En esa línea, durante el mes de marzo se aprobó en particular en el Senado el proyecto de Ley de Protección de la Salud Mental, el cual si bien es una iniciativa importante en cuanto a un marco regulatorio a nivel nacional sobre los derechos de las personas que se atienden en el sistema de salud mental, desde la sociedad civil se le han planteado diversas críticas, que van desde la mirada patologizadora y estigmatizante de las personas con padecimiento subjetivo, el predominante enfoque biomédico y farmacológico, y la nula participación de las organizaciones de usuarios/as, ex usuarios/as y la comunidad en general en el debate y redacción del proyecto de ley.

Desde Forum Infancias, nos parece que efectivamente el actual proyecto de ley, por más bien intencionado que sea, reproduce las lógicas hegemónicas en el campo de la salud mental. Con esto último nos referimos a las prácticas propias del modelo médico hegemónico, en lo que concierne a una mirada psiquiatrizante-manicomial del padecimiento subjetivo, fundamentada en el paradigma positivista-biologicista de la psiquiatría clásica.

Ahora bien, hay un punto esencial que nos parece necesario de visibilizar y problematizar: observamos que el actual debate en torno a las transformaciones en el modelo de atención en salud mental, en general, se ha reducido al ámbito económico-institucional-jurídico, dejando aspectos clínicos, políticos y éticos de lado, siendo éstos casi inexistentes, con lo cual el debate sobre las condiciones de abordaje de la subjetividad son escasas o nulas. De esta manera, nos parece que las actuales demandas priorizan lo que tiene que ver con la burocracia institucional, ubicando en segundo plano la dimensión de la subjetividad singular.
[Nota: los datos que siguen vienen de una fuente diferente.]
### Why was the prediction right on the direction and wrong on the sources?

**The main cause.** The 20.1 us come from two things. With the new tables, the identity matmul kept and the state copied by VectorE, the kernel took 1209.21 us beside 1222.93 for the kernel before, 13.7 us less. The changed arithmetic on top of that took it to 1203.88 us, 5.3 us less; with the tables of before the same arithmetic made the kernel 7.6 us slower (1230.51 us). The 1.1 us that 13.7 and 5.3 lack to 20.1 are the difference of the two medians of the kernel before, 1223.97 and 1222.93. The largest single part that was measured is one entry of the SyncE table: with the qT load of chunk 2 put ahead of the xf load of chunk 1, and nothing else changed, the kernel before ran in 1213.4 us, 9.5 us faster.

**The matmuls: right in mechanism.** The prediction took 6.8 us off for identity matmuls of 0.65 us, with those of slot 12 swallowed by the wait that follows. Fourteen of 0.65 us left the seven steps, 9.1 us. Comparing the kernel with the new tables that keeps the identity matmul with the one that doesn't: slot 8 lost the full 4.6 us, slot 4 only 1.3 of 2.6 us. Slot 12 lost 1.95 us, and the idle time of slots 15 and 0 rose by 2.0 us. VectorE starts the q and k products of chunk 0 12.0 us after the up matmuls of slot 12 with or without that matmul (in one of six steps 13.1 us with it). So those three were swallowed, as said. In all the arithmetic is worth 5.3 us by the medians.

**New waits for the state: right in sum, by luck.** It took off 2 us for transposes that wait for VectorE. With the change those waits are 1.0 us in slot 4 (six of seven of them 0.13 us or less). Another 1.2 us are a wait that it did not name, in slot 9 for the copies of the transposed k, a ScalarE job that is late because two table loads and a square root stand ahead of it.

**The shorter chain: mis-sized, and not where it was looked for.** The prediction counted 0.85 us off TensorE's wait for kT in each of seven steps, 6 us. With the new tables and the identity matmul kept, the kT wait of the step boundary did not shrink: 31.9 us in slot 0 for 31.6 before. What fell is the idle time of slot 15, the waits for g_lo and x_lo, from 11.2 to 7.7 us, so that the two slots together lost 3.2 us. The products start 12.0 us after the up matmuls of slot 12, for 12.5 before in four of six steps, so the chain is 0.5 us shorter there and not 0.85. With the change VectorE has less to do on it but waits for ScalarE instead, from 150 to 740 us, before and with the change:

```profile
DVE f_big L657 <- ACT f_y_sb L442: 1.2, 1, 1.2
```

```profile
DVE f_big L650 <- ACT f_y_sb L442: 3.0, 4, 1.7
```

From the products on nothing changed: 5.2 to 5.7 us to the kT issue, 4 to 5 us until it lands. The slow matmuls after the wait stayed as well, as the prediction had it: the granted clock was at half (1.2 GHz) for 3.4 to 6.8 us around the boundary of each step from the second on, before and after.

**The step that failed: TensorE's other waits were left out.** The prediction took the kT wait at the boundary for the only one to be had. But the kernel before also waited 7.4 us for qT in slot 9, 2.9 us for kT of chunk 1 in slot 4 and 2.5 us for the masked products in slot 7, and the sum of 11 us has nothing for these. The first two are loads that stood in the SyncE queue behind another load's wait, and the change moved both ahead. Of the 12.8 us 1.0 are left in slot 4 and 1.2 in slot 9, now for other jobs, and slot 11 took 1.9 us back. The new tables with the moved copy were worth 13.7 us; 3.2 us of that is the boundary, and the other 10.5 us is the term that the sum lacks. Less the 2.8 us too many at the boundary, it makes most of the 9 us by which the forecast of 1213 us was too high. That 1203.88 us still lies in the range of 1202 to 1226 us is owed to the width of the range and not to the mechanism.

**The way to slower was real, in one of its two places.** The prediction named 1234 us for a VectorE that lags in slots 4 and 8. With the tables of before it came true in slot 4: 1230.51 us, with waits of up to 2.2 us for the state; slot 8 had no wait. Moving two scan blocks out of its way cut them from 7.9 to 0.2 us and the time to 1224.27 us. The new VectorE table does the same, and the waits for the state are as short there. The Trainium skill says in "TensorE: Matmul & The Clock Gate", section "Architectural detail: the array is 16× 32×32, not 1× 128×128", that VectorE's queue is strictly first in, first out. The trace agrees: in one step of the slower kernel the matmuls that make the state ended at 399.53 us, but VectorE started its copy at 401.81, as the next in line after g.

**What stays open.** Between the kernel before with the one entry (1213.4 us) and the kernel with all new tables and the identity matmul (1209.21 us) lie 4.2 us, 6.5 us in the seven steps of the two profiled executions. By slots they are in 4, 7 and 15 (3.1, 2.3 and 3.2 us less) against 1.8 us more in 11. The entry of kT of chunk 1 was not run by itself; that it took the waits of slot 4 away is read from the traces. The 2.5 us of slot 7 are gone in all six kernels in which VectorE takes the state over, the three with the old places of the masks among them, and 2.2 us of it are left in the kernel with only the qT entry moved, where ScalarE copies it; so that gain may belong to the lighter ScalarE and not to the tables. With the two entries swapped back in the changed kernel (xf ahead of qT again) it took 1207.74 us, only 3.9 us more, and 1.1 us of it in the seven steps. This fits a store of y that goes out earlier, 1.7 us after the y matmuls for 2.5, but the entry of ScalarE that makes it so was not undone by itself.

Con esto, aclaramos, no le restamos importancia a las demandas del orden de lo institucional, sino que todo lo contrario. Adherimos a la principal crítica que se le ha hecho al proyecto de ley en cuanto a que plantea un enfoque que no concibe a la salud mental como un derecho humano, dando cuenta de una desconexión total respecto a las recomendaciones básicas de las organizaciones de la sociedad civil y de organismos internacionales de derechos humanos y de la salud. El tema en tensión es que, a nuestro parecer, cuando hablamos de derechos humanos, en nuestro país se tiende a plantear desde una perspectiva netamente jurídica-estatal, naturalizándolos como un ámbito únicamente formal aplicado por una ley o un convenio. De esta manera se olvida que los derechos humanos también son territorios de disputa (política, ideológica, simbólica), y que su materialización en la vida social no se remite a una cuestión formalista, sino que son un marco legal que incide en la regularización del lazo social, orientado al bien común. Esto nos lleva a pensar la dimensión simbólica y colectiva de los derechos humanos, incluyendo el derecho a la salud mental.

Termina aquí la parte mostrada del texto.